### [ABOUT THIS EXERCISE]
Where a line in the listing below contains the word "clocks", copy that line.

### [PROVIDED RECORDS]

============

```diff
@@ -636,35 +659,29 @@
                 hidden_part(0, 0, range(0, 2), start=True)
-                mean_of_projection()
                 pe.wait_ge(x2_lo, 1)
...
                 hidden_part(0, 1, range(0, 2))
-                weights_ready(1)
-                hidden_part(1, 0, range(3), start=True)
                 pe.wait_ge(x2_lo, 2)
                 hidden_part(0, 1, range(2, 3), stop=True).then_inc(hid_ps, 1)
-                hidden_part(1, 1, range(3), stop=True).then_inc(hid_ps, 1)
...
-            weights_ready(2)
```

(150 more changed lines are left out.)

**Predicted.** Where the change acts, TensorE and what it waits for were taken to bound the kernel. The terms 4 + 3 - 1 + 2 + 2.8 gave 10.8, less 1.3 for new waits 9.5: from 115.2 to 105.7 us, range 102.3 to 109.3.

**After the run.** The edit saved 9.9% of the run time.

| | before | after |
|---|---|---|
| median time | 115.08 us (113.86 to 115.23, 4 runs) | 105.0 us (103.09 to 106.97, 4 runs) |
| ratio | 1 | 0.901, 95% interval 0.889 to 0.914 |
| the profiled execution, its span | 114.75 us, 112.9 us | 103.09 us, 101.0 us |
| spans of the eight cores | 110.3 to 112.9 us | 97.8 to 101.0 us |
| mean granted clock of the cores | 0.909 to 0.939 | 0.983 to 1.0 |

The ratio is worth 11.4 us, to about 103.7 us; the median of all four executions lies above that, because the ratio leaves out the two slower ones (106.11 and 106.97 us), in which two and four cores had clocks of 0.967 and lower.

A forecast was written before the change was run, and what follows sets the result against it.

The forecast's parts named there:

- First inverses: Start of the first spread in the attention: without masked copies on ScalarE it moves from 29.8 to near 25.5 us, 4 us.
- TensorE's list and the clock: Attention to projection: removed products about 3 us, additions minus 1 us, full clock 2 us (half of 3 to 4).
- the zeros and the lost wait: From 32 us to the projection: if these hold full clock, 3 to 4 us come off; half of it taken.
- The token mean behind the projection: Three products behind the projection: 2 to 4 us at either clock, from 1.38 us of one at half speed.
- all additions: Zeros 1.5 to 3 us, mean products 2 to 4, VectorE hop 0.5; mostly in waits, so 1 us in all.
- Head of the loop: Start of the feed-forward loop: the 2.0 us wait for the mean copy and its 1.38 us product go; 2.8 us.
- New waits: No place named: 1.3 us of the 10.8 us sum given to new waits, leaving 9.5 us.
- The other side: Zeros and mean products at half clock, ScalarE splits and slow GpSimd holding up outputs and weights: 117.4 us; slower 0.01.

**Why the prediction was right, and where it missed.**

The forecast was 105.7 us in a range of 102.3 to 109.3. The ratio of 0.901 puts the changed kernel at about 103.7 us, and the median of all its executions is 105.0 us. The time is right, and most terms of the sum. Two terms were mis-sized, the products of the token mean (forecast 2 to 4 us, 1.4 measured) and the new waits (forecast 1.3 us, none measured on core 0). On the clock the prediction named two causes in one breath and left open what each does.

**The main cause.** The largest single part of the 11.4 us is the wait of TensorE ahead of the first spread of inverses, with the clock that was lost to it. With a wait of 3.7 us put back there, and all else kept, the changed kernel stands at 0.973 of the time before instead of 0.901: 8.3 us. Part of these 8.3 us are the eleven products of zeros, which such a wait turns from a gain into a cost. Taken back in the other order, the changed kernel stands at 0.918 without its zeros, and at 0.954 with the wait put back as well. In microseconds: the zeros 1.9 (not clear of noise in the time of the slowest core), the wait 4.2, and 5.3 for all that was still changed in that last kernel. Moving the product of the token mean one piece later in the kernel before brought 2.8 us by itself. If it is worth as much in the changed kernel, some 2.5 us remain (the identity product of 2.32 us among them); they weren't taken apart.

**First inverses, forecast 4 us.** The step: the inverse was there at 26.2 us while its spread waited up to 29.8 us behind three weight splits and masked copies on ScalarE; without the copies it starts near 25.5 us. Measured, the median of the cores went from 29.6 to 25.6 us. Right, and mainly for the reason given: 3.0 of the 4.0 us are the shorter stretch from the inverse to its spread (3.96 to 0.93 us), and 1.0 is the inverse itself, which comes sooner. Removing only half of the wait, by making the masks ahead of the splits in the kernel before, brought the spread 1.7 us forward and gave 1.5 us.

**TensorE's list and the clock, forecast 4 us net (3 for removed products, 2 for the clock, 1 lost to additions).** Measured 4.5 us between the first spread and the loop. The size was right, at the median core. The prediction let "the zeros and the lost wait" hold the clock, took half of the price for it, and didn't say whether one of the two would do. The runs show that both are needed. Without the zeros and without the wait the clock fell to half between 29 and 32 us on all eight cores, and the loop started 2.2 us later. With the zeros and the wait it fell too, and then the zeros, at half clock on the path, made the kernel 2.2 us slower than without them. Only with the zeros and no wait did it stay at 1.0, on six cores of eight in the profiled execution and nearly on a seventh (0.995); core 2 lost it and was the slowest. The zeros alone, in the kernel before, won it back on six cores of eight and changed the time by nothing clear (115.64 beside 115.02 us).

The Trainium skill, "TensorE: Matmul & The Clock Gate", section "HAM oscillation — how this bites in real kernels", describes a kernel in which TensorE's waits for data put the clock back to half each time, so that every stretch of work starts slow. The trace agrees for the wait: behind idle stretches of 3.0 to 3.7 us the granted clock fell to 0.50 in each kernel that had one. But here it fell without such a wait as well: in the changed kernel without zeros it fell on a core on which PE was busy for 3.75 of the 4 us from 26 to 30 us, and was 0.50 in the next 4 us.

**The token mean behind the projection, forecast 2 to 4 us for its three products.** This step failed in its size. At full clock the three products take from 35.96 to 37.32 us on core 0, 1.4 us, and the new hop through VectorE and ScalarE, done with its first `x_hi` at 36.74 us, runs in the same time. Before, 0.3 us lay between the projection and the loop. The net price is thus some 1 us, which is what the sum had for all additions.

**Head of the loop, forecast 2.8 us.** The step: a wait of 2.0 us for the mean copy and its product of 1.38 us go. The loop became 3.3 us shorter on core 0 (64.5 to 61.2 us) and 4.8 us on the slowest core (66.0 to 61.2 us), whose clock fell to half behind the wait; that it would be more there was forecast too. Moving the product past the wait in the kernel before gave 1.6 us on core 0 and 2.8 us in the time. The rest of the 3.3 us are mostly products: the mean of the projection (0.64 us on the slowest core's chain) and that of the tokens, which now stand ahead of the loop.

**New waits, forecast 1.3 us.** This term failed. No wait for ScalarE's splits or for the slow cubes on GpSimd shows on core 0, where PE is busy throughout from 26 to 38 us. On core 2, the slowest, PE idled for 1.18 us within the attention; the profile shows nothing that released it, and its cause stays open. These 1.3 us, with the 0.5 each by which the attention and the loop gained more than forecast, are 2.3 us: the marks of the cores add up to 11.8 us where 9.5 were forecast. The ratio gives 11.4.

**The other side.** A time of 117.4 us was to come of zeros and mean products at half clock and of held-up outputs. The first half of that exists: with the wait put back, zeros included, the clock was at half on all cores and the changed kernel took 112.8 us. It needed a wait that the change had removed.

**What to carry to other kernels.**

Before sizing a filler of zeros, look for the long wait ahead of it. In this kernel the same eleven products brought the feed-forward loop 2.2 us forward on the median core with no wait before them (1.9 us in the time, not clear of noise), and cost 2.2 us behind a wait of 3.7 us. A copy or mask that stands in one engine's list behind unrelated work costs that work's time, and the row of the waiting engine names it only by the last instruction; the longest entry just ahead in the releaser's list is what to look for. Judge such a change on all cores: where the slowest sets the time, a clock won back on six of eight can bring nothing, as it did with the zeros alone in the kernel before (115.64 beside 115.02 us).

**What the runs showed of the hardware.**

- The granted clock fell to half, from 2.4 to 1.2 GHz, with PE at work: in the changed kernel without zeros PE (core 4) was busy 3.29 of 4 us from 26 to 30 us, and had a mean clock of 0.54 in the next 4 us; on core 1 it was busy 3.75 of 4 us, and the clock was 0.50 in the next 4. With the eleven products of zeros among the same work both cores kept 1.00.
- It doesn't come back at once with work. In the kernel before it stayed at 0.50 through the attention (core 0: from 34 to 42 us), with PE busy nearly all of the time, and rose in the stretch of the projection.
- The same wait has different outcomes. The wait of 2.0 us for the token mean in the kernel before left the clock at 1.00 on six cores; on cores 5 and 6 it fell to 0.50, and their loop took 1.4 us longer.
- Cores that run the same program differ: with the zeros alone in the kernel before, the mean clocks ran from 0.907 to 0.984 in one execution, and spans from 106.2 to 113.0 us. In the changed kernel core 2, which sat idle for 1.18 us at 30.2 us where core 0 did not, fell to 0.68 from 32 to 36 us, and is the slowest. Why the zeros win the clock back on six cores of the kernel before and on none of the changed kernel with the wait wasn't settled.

============

### [SOLUTION TO THE EXERCISE]
The ratio is worth 11.4 us, to about 103.7 us; the median of all four executions lies above that, because the ratio leaves out the two slower ones (106.11 and 106.97 us), in which two and four cores had clocks of 0.967 and lower.
- Cores that run the same program differ: with the zeros alone in the kernel before, the mean clocks ran from 0.907 to 0.984 in one execution, and spans from 106.2 to 113.0 us. In the changed kernel core 2, which sat idle for 1.18 us at 30.2 us where core 0 did not, fell to 0.68 from 32 to 36 us, and is the slowest. Why the zeros win the clock back on six cores of the kernel before and on none of the changed kernel with the wait wasn't settled.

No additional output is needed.